Grep only includes the * repetition qualifier.

Python and egrep include others.

Where the * is any number of the characters before it, the + repetition modifier, matches one or more of the characters before it.

print( re.search( r"Py[a-z]+n", "Python Programming"))
# returns -> Python

print( re.search( r"Py[a-z]+n", "Pyn"))

# returns -> None, as there must be one or more a-z characters before the `n` at the end of the result.

Let’s try o+l+

print( re.search( r"o+l+", "goldfish"))
# returns -> 'ol'
print( re.search( r"o+l+", "woolly"))
# returns -> 'ooll'
print( re.search( r"o+l+", "boil"))
# returns -> None,  although the string had an `o` and an 'l', it had another character between them.

To find words with at least one repetition (minimum two occurrences) of the letter A or a,

print( re.search( r"[Aa].*[Aa]", "pineapple"))
# returns -> None

print( re.search( r"[Aa].*[Aa]", "banana"))
# returns -> 'anana' (greedy!)

The question mark, ? repetition modifier matches either zero or one occurrence of the character before it.

print( re.search( r"p?each", "To each their own"))
# returns -> each
# The 'p' was marked as optional by using the '?'.

And when the p is present.

print( re.search( r"p?each", "Do I dare to eat a peach?"))
# returns -> peach

Escape Characters#

In case of regex, the escape character is the backslash, \.

In this case we want to find the string .com.

print( re.search( r".com", "Welcome"))
# returns -> lcom
# Not correct

print( re.search( r"\.com", "Welcome"))
# returns -> None
# Correct

Note: When we see a \ is could be escaping a special character OR is could be a special string character such as \n. Using raw strings avoids some of these problems, because the special characters won’t be interpreted when generating the string, it will only be interpreted when parsing the regular expression.

The \w is a shorthand character class that matches any alphanumeric character (including underscores). It is equivalent to the character class “[A-Za-z0-9_]”.

print( re.search( r"\w*", "Welcome to the party"))
# returns -> Welcome

print( re.search( r"\w*", "Welcome_to_the_party"))
# returns -> Welcome_to_the_party

The \d is a shorthand character class that matches any digits. It is equivalent to the character class [0-9].

The \s is a shorthand character class that matches any whitespace characters.
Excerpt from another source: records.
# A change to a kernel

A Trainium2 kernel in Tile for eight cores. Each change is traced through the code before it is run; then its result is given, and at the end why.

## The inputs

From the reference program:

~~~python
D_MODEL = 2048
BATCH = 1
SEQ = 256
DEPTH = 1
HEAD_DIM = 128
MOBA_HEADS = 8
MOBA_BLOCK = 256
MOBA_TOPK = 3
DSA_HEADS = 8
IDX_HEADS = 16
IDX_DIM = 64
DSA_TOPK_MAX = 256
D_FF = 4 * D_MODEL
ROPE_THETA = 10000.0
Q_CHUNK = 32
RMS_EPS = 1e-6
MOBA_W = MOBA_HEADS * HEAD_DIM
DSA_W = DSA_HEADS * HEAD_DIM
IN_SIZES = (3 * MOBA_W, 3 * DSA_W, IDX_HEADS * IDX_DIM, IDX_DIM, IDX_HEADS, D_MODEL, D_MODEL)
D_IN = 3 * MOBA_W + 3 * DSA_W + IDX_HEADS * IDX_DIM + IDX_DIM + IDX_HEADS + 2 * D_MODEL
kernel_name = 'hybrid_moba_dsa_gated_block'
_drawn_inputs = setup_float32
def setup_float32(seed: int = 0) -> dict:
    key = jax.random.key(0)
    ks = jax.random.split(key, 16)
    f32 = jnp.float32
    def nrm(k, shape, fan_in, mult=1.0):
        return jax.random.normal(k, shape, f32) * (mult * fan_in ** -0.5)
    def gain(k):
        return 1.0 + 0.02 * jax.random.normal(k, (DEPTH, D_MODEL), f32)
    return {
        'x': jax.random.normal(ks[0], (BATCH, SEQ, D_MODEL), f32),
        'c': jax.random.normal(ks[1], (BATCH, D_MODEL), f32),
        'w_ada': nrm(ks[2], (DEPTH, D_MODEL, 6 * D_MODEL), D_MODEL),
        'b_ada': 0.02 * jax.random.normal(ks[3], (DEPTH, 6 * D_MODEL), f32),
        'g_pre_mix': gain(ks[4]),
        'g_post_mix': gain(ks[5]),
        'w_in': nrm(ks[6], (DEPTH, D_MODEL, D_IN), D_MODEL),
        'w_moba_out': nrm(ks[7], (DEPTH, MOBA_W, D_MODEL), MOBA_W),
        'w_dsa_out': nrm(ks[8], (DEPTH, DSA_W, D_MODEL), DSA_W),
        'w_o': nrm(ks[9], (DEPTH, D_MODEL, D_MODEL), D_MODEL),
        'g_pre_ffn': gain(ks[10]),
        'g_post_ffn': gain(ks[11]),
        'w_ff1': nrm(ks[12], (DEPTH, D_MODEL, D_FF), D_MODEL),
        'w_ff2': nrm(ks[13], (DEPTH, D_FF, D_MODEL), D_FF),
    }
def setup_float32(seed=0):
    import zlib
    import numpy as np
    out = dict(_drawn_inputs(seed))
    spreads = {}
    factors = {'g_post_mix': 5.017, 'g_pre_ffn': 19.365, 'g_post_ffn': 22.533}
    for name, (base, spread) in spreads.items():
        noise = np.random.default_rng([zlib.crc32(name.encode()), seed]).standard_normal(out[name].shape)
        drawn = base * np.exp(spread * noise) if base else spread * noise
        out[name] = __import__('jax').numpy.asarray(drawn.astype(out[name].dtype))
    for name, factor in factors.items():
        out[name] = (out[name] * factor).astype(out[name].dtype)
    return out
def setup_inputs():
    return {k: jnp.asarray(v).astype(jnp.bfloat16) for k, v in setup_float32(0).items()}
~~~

It is equivalent to the character class [ \t\r\n\f].

In regular expressions, \b is a special character that matches a word boundary. A word boundary is the position between a word character (as defined by \w) and a non-word character.
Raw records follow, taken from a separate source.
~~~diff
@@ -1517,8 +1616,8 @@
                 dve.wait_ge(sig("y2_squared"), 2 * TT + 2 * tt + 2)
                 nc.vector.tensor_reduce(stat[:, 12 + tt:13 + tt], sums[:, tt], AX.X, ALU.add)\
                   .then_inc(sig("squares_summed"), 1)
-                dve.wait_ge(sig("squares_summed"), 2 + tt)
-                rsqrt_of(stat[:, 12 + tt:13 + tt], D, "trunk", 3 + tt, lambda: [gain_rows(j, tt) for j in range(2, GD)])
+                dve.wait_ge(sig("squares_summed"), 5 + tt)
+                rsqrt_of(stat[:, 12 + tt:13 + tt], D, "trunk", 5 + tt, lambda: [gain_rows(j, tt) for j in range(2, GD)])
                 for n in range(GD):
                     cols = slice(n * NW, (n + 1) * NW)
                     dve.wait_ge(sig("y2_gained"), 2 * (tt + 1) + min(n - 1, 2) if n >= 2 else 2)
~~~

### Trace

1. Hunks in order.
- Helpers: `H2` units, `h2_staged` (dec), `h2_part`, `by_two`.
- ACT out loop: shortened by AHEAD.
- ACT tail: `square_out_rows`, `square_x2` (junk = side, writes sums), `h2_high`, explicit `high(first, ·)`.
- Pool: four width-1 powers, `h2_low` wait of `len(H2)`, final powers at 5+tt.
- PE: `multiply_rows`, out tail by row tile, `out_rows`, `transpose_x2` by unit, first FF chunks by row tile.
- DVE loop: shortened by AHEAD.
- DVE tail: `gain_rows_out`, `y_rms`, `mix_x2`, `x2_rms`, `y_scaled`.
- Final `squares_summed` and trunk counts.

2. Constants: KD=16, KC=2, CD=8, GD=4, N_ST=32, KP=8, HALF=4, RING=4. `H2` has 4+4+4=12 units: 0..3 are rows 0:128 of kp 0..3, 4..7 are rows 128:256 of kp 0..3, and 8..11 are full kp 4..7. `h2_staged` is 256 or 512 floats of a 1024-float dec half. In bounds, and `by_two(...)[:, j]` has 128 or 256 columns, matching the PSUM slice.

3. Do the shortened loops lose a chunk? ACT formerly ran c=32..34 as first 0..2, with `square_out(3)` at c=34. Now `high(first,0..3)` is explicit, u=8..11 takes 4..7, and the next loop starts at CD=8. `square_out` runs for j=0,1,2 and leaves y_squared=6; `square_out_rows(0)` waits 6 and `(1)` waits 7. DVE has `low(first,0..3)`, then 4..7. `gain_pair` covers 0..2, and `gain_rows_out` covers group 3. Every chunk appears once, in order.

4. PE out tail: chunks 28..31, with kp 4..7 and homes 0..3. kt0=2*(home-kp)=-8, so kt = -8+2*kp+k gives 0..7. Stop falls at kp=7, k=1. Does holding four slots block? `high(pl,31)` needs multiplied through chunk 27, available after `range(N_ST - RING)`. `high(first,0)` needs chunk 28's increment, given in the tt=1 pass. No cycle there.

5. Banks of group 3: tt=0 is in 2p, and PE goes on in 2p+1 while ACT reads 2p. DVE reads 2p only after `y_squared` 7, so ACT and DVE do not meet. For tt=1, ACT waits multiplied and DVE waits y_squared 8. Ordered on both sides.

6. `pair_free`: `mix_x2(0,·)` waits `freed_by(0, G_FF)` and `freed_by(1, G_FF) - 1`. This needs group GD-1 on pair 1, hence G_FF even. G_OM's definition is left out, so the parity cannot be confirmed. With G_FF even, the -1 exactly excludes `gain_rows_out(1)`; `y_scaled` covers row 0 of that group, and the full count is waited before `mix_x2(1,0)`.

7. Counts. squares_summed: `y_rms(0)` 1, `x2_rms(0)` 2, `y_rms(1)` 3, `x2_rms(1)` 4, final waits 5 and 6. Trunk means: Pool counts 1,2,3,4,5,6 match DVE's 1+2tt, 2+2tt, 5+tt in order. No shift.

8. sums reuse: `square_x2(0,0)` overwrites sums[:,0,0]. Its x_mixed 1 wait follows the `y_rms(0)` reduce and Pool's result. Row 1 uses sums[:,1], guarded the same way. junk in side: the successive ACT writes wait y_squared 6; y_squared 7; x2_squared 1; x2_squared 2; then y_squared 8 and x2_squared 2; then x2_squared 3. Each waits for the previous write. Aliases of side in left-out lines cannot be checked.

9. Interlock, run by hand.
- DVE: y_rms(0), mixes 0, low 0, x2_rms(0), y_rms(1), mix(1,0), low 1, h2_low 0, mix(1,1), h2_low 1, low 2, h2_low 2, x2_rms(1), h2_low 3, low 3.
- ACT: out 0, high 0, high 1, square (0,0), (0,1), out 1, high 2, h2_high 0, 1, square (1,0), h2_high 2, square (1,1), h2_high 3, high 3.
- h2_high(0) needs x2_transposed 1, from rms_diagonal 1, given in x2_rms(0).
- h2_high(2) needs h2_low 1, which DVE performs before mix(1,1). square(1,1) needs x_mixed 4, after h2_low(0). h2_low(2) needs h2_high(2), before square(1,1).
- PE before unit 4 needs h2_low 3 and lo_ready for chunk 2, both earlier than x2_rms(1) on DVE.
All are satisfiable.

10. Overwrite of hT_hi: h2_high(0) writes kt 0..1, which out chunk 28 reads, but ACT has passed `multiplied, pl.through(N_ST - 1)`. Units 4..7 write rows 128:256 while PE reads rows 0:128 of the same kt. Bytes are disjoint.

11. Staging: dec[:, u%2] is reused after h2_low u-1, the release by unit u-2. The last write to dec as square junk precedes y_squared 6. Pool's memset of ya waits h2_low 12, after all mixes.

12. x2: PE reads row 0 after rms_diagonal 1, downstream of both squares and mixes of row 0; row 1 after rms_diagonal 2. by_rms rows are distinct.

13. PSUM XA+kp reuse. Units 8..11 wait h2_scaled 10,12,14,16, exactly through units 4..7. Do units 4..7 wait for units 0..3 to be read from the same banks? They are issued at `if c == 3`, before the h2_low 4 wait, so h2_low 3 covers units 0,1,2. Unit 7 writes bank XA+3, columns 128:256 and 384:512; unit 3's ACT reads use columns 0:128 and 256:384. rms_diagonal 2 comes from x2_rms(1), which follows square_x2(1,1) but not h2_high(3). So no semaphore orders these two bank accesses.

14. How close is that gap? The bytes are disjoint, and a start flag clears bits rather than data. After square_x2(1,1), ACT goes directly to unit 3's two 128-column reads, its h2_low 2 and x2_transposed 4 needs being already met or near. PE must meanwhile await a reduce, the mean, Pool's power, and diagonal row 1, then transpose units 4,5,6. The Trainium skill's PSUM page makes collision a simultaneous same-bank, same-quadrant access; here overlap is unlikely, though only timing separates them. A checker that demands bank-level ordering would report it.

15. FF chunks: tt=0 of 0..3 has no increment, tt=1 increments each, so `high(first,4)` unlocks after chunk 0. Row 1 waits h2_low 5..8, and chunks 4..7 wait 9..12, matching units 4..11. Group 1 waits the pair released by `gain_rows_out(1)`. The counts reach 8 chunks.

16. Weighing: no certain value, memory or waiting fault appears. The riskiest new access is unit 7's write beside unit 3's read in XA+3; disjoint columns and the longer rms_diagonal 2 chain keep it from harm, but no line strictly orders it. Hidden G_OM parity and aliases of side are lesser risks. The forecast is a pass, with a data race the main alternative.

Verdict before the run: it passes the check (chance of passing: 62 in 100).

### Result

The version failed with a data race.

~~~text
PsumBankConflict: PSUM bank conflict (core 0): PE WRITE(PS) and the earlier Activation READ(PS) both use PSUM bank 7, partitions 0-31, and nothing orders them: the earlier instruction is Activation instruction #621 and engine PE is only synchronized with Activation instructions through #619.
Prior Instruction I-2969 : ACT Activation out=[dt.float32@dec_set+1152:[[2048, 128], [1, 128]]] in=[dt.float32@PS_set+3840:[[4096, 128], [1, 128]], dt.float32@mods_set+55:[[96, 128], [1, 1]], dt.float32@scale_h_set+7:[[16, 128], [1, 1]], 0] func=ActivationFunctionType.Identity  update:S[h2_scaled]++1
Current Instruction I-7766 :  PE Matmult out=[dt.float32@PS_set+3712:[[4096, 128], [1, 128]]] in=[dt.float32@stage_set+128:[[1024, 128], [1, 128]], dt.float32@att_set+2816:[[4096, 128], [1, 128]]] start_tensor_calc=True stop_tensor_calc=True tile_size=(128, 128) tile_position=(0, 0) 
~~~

Note that \b only matches at the start or end of a word, not at the start or end of a line. To match the start or end of a line, you can use the special characters ^ and $, respectively.

Note: A useful site to check regex is www.regex101.com.

Regular expressions in Action#

Let’s say I want to find the names of countries that start and finish with a.

print( re.search( r"A.*a", "Argentina"))
# Returns match Argentina

print( re.search( r"A.*a", "Azerbaijan"))
# returns a match Azerbaija, not what we want.

# To make our seach stricter

print( re.search( r"^A.*a$", "Azerbaijan"))
# returns None

To build a pattern to search for valid variable names.

# This will be a serach pattern for a complete line.
pattern = r"
# We want the first character to be a word character
pattern = r"^[a-zA-Z_]
# We want the remainder (to the end) of the string to be a non space character, that is a word character.
pattern = r"^[a-zA-Z_][a-zA-Z0-9]*$"

The pattern above can be used to check for valid variable names.

print( re.search( pattern, "_this_is_a_valid_varialbe_name"))
# Returns a match

print( re.search( pattern, "this is not a valid variable name"))
# returns None

print( re.search( pattern, "2This_is_not_valid"))
# returns None
# The first character has to be a letter or an underscore, and not a number.

What about to check if a string is a complete sentence? It starts with an uppercase letter, followed by at least some lowercase letters or a space, and ends with a period, question mark, or exclamation point.

result = re.search(r"^[A-Z][a-z ]+[.?!]$", text)

More to follow. These are my notes from the first module of week three of the Coursera Using Python to interact with the Operating System course.